Tutorial: Programming with Lightweight Threads using Argobots
Aim of the tutorial
Threading models already play an important role in intranode programming and will continue to do so. Over the past few decades, lightweight threading models such as Argobots, Qthreads, OmpSs, and Converse have been developed and have been shown to outperform traditional Pthreads by several orders of magnitude. Consequently, they are already used in a number of large software projects including LLVM OpenMP (through BOLT), Intel DAOS, Chapel, Charm++, Mercury, and are supported by a number of MPI implementations such as MPICH, Open MPI, and MVAPICH, for hybrid MPI+threads programming. In this tutorial, we will focus on Argobots as the primary user-level threads example, although we will briefly introduce other user-level threading models too. We will start with the fundamentals of lightweight threading models and go on to cover advanced features that would allow users to achieve the best performance for their specific applications. We will also cover high-level programming interfaces that use lightweight threads, including OpenMP, focusing on aspects that users should watch out for. The tutorial will include short hands-on “breaks” after each concept is introduced, so attendees can apply these concepts in additional exercises.
Outline
- Introduction
- Background: OS-Level Threads and Lightweight Threads
- Argobots and other Lightweight Threads
- Running Examples: 2D Stencil Code
- User-Level Thread Scheduling
- User-defined Schedulers
- Thread Pools
- Synchronization Objects
- Break
- Performance and Correctness Debugging
- Tracking and Identifying Bugs
- Performance Debugging
- Performance considerations with Massive Parallelism
- Advanced Topics
- OpenMP over Lightweight Threads
- MPI + Lightweight Threads
- Conclusions and Final Q/A
Target Audience
- This tutorial is targeted for various categories of people working in the areas of high performance computing, storage, networking, and applications related to high-end systems: Scientists, engineers, and researchers working on the design and development of next generation high-end systems including clusters, data centers, storage centers.

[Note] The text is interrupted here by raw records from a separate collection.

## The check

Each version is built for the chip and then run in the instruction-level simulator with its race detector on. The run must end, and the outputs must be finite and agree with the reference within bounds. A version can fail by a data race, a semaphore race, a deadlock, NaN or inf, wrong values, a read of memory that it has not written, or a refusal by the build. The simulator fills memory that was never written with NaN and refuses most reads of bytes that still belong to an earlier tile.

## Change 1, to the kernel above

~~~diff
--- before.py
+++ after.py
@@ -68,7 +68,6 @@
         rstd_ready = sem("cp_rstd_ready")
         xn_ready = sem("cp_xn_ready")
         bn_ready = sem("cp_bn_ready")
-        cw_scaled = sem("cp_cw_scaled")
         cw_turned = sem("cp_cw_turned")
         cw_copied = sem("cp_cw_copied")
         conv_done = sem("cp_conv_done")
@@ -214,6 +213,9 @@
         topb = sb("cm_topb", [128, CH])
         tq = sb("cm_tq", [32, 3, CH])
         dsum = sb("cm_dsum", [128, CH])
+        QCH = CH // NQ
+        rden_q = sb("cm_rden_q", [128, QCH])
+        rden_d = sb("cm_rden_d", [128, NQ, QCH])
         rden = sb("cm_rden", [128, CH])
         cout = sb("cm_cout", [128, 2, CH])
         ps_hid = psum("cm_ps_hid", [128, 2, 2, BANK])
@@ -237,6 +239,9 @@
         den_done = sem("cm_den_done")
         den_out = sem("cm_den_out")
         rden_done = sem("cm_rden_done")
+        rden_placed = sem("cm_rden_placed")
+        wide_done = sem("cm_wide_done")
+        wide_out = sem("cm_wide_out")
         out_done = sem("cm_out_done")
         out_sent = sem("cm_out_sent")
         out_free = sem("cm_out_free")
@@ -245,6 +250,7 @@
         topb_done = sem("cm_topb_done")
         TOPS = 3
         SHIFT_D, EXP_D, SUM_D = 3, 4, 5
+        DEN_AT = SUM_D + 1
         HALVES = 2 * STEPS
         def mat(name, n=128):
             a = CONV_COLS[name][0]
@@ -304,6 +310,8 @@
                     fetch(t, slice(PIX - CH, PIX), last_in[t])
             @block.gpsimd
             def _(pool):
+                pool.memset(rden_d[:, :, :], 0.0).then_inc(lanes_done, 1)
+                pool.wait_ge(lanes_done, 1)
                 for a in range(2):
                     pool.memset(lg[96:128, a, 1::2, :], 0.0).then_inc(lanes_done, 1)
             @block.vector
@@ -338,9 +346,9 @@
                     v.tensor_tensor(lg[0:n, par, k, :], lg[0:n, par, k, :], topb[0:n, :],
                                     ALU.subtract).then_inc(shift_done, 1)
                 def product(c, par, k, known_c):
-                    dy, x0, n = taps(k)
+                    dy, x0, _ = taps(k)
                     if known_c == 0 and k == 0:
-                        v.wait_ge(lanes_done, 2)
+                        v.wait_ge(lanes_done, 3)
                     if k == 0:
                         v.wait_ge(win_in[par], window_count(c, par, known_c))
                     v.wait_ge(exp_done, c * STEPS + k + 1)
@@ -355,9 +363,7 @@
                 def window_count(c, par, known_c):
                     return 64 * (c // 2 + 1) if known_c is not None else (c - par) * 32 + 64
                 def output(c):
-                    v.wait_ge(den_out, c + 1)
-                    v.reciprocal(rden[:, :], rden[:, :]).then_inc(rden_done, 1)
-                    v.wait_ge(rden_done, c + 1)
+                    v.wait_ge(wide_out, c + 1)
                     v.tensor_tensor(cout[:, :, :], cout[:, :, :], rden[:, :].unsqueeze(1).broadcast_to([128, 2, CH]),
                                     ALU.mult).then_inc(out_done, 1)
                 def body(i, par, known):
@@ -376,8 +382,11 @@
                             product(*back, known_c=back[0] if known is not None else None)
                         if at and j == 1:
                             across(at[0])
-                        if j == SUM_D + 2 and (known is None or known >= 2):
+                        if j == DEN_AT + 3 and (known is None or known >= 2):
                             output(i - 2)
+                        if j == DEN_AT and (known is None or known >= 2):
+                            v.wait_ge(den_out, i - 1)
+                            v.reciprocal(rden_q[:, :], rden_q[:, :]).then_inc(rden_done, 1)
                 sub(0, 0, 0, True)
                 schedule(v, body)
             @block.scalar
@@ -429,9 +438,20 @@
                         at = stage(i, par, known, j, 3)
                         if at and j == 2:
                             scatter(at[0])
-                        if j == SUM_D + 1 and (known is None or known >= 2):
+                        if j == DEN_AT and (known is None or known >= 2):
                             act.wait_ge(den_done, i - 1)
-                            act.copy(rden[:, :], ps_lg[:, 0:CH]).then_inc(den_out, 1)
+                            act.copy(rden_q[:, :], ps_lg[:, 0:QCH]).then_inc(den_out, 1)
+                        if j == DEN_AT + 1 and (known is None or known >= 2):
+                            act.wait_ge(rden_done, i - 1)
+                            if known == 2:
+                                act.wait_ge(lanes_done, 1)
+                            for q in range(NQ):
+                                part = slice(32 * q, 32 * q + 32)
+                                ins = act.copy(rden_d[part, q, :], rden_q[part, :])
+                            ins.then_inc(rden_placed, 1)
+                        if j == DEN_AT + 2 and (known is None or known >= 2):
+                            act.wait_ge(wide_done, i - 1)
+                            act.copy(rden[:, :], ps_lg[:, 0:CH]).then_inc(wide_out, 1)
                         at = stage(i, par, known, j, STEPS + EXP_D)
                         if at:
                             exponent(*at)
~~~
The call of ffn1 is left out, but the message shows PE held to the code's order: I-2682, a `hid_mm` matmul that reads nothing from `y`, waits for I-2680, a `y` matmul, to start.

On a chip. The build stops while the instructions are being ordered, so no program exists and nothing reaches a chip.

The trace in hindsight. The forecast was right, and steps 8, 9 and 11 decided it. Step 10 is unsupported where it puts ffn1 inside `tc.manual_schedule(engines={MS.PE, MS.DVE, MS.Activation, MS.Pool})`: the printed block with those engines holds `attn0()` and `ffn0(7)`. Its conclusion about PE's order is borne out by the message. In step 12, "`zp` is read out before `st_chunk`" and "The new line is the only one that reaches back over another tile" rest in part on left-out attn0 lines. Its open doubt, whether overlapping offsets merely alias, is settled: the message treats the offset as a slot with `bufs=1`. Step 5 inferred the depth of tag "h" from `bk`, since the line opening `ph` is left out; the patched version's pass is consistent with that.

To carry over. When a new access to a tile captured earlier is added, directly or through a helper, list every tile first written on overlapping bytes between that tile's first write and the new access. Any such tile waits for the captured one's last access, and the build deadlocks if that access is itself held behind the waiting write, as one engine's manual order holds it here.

- Developers of next generation computing middleware and applications.
- Managers and administrators responsible for setting-up next generation high-end systems and facilities in their organizations/laboratories.
Prerequisite Knowledge
This tutorial is intended for an audience that is already familiar with basic OS-level threading concepts (such as Pthreads) and programming, although attendees need not be experts. In particular the presentation of code examples will assume this familiarity.